This article details how you may prepare your data before uploading it to the Obviously AI platform.
If you're an Obviously AI Pro customer, you get access to a Dedicated Data Scientist who will do data prep for you, including: Merging, Enrichment, Statistical Work and Adding Business Logic. To explore our offerings, request a demo today.
Structuring the data in the correct format is an important step before starting to make any predictions to achieve high performance. We discuss some of the best practices to prep your data, in order to achieve high quality data and start building cutting edge machine learning models in a matter of simple clicks.
Data Prep for AutoML
These requirements are must be met to get the best ROI.
Dataset size: at least 1000 rows and 5 columns
First row must be column names
At least one identifier column (e.g., customer id, name, etc.)
Data must be aggregated into one single file or table
Missing/empty values as few as possible
Personal Identifiable Information (PII) columns (e.g., phone, email, address, etc.) not required
Categorize long phrases to discrete values (e.g., Flight status: on-time, delayed or canceled; Churn: yes or no)
These are nice to have requirements, they will further enhance your model.
A single missing value will cause the entire row to be dropped
For numeric columns (price, salary, age, etc.) impute data with 0 or -1
For text/categorical columns (gender, country, etc.) impute data with “Unknown”

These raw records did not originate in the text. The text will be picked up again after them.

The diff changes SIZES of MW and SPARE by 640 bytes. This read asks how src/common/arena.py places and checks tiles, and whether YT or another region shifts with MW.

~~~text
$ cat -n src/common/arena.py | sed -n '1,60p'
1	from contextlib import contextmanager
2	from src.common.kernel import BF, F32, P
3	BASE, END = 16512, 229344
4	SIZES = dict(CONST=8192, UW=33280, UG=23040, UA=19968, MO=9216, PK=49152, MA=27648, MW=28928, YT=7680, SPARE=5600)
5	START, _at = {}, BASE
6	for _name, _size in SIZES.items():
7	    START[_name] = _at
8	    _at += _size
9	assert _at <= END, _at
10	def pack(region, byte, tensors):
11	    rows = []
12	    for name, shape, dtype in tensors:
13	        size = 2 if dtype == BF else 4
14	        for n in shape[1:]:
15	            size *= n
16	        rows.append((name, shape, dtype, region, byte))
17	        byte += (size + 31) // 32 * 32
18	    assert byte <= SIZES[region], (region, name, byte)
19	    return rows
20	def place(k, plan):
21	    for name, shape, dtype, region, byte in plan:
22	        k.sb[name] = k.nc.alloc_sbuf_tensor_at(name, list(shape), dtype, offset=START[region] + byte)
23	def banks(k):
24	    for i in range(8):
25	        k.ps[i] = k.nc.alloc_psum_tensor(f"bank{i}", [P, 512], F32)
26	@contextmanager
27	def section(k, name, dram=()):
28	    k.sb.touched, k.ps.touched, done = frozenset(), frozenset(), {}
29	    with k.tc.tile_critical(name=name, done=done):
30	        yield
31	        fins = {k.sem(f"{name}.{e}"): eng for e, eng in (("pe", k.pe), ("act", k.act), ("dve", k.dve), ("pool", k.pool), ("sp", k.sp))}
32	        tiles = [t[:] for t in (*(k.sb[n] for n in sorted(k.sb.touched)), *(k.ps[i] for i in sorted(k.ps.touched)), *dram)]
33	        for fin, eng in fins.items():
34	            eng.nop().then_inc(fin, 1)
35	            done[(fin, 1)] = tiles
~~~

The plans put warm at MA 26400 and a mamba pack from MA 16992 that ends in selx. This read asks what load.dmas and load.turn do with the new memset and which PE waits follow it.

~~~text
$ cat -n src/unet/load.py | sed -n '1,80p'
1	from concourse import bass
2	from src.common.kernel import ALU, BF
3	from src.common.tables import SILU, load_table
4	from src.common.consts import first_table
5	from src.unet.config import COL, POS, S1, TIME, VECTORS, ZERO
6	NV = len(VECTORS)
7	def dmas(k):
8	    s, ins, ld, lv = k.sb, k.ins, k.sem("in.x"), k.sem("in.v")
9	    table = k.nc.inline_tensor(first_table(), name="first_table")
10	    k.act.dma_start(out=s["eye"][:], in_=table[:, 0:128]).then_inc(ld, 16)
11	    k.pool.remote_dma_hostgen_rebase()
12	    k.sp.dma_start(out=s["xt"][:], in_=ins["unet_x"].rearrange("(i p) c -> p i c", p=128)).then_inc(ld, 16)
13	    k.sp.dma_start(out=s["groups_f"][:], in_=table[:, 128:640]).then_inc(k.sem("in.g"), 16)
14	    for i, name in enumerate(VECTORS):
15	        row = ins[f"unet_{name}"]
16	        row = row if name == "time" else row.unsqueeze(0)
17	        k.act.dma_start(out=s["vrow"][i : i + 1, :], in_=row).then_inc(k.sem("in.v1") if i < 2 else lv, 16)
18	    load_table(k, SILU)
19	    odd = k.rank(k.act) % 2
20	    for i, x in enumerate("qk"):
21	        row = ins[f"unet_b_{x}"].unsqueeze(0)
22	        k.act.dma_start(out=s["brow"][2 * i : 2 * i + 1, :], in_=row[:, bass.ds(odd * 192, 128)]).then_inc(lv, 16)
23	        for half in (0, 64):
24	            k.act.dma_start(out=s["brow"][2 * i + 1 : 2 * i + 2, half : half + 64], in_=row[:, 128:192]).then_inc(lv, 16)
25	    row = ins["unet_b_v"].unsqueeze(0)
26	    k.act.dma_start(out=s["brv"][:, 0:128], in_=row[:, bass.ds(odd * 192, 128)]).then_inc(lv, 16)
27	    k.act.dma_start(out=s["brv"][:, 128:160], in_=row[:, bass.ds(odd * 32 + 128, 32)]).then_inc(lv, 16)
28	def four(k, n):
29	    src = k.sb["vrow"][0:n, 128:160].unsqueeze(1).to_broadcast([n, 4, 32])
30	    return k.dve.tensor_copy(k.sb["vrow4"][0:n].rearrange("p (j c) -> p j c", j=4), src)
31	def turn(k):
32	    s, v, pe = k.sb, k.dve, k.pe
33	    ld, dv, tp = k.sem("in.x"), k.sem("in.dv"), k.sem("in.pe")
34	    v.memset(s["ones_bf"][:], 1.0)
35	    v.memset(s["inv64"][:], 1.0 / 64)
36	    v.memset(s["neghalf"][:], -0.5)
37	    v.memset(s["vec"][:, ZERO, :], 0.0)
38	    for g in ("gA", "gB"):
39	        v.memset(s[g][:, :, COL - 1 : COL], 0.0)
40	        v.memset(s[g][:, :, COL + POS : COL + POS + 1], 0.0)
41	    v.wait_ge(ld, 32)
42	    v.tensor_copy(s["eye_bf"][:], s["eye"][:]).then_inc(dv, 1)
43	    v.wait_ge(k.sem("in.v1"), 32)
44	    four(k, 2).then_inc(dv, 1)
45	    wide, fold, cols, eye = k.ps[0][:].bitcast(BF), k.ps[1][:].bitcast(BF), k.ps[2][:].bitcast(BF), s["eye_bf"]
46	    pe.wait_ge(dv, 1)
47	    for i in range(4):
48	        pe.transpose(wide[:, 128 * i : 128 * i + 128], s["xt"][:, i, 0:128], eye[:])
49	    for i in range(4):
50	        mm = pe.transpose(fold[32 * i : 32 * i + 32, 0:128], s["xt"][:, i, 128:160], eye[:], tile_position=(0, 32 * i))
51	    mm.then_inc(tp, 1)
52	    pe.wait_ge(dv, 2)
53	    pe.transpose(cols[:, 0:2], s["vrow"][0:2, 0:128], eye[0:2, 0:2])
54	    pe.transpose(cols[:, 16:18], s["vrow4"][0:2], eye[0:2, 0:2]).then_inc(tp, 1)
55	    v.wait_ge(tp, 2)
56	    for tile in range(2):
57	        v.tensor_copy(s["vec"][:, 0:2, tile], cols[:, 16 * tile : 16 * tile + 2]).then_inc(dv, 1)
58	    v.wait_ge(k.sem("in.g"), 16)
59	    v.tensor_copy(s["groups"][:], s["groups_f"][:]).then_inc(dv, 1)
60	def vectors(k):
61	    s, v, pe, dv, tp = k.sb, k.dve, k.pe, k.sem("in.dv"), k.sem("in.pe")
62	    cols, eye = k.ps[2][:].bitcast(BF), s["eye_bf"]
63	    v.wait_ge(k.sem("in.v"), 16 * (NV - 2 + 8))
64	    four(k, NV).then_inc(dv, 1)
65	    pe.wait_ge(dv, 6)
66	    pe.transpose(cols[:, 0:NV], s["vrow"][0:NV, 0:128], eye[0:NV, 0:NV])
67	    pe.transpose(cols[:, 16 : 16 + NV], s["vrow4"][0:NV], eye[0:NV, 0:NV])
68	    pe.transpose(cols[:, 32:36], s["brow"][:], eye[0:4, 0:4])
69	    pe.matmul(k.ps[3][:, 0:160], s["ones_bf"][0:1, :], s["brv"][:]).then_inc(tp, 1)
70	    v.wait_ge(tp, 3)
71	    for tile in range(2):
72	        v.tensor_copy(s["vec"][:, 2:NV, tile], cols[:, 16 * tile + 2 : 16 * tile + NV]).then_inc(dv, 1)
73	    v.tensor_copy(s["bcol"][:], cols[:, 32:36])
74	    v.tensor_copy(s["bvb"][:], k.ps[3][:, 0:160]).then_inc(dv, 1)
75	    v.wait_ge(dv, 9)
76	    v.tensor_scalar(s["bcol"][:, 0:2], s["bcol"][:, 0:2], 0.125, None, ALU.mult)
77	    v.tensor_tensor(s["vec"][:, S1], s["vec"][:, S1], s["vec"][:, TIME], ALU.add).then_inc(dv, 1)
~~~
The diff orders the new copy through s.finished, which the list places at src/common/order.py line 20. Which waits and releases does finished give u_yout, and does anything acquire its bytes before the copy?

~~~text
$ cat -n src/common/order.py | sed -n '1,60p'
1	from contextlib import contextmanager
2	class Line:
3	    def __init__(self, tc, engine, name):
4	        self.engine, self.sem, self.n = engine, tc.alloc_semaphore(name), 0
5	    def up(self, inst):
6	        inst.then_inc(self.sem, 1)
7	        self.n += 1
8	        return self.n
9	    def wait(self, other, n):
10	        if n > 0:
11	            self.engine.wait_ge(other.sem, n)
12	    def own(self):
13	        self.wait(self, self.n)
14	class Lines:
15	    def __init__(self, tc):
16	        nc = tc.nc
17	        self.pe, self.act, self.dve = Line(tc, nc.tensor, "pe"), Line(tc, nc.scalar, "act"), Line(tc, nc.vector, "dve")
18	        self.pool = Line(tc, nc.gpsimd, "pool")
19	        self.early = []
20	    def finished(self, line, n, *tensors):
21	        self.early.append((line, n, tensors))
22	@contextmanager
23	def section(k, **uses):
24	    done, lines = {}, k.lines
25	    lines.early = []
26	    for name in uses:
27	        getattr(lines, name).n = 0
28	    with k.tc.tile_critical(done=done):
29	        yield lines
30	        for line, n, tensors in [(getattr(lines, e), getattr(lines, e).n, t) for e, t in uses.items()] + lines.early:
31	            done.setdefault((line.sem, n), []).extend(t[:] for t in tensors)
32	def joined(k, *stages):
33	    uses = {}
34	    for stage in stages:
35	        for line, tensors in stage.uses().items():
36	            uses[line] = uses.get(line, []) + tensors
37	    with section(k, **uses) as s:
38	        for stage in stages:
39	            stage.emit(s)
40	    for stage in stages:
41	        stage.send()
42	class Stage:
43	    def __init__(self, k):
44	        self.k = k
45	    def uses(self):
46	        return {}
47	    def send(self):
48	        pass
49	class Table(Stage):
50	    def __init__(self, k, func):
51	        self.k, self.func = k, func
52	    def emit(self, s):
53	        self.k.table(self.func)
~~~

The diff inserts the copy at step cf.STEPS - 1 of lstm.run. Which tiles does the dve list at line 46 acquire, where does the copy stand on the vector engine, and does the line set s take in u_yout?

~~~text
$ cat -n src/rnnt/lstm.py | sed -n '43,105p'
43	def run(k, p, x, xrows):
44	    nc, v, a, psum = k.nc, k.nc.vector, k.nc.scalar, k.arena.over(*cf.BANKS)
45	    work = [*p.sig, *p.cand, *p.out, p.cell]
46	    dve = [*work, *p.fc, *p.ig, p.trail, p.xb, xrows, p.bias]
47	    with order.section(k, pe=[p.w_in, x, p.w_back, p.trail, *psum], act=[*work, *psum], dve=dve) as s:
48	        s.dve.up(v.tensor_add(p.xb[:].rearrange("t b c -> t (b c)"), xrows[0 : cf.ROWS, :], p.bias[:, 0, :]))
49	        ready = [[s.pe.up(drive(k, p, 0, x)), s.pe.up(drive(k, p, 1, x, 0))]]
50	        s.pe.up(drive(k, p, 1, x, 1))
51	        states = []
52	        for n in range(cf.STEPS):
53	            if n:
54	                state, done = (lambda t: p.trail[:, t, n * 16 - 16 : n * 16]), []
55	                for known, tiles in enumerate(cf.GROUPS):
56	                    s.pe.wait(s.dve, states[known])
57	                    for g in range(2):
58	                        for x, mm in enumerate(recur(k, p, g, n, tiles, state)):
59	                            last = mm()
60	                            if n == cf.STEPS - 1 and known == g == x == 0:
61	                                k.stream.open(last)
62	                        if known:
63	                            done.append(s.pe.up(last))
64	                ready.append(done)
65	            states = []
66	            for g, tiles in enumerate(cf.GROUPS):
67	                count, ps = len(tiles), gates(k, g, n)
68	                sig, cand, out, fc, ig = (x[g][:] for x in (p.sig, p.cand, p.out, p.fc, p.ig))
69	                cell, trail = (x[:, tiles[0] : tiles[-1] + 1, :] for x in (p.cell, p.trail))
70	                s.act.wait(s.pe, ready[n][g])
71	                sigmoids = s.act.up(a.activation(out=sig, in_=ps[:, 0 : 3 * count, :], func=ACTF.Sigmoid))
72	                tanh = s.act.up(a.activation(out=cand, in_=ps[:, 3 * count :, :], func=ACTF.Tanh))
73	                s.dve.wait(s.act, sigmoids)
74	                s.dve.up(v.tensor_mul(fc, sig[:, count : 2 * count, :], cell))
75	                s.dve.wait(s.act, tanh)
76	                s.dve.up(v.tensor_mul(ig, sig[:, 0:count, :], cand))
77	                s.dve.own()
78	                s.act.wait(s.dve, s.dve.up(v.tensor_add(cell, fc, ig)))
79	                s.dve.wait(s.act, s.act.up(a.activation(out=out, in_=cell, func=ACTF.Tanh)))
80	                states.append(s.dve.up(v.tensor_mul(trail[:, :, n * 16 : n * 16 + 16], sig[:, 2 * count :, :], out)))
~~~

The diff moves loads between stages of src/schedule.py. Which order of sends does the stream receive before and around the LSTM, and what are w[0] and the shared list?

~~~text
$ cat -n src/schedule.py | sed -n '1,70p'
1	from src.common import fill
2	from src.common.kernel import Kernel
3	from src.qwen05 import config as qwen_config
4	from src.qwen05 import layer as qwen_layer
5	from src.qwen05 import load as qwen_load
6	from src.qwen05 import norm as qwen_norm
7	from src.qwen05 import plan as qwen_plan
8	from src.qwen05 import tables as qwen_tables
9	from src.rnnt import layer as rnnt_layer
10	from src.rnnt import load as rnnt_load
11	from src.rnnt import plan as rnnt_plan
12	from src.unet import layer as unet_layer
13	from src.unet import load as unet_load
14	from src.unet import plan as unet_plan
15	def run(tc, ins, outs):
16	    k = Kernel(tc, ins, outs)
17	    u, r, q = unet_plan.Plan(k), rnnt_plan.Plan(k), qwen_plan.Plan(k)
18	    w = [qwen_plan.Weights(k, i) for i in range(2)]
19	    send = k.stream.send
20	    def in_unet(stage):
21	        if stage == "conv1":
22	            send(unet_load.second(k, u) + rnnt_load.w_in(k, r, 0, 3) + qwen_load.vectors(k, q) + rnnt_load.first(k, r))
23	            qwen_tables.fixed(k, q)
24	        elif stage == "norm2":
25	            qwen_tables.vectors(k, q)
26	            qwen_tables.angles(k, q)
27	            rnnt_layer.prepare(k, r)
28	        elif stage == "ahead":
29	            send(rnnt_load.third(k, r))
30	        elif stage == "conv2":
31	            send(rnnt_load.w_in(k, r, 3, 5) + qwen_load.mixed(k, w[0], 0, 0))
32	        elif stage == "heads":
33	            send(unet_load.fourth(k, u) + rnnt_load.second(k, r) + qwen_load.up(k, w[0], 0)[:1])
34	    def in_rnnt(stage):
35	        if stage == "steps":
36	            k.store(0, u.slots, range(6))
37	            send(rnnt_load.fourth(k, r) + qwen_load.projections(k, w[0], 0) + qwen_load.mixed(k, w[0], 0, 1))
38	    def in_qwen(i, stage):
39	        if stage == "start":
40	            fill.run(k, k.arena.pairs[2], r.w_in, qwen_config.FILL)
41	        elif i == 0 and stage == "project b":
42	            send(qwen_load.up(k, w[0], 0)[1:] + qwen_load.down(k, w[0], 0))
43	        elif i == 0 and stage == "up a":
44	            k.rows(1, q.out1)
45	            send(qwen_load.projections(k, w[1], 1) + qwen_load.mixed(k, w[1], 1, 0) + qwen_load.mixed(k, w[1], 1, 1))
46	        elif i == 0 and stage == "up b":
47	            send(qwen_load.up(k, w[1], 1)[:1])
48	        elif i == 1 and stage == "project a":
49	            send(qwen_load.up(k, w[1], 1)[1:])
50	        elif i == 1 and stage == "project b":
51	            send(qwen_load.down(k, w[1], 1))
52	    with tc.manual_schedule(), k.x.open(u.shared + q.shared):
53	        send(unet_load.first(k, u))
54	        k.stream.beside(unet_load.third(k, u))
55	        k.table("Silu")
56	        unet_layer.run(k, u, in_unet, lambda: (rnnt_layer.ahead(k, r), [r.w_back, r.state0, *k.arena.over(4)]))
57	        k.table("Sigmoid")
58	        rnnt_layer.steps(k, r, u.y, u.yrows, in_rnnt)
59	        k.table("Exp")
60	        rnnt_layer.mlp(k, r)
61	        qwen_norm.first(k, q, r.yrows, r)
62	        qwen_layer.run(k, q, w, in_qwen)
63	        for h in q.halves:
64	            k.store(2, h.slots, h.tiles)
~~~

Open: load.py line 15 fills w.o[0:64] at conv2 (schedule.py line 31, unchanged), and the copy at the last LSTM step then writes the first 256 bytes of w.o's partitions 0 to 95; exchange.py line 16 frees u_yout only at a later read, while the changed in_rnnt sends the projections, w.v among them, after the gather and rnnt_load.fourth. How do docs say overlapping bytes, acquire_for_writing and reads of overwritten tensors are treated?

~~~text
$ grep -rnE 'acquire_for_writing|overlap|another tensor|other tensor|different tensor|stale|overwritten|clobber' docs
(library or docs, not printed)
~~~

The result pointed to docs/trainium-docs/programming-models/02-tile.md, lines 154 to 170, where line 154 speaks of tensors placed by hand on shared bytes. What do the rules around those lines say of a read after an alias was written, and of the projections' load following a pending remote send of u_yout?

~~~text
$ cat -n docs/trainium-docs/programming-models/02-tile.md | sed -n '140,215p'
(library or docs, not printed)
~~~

Outliers are those instances in your data that appear rarely, i.e., have very few rows
For example, in a 1000 row dataset a categorical color column, such as red, blue, green can have 900, 97, 3 instances respectively. Thus, Green is an outlier and will not be considered for training the data
Outliers are managed automatically on the platform
If possible maintain at least 10 instances of each class in a categorical column to avoid losing data
All dates must be of the standard YYYY-MM-DD or YYYY/MM/DD format
Managing special characters:
Remove units and special characters: 1st > 1, $100 > 100, 10 lbs > 10, etc.
These need to be setup by someone slightly technical. If you need help, ping your dedicated data scientist support.
Create new columns:
The quality of your dataset is often enhanced by deriving new columns from existing columns
For example, deriving age from date of birth, deriving duration from start and end dates of customer subscription or employment period, etc.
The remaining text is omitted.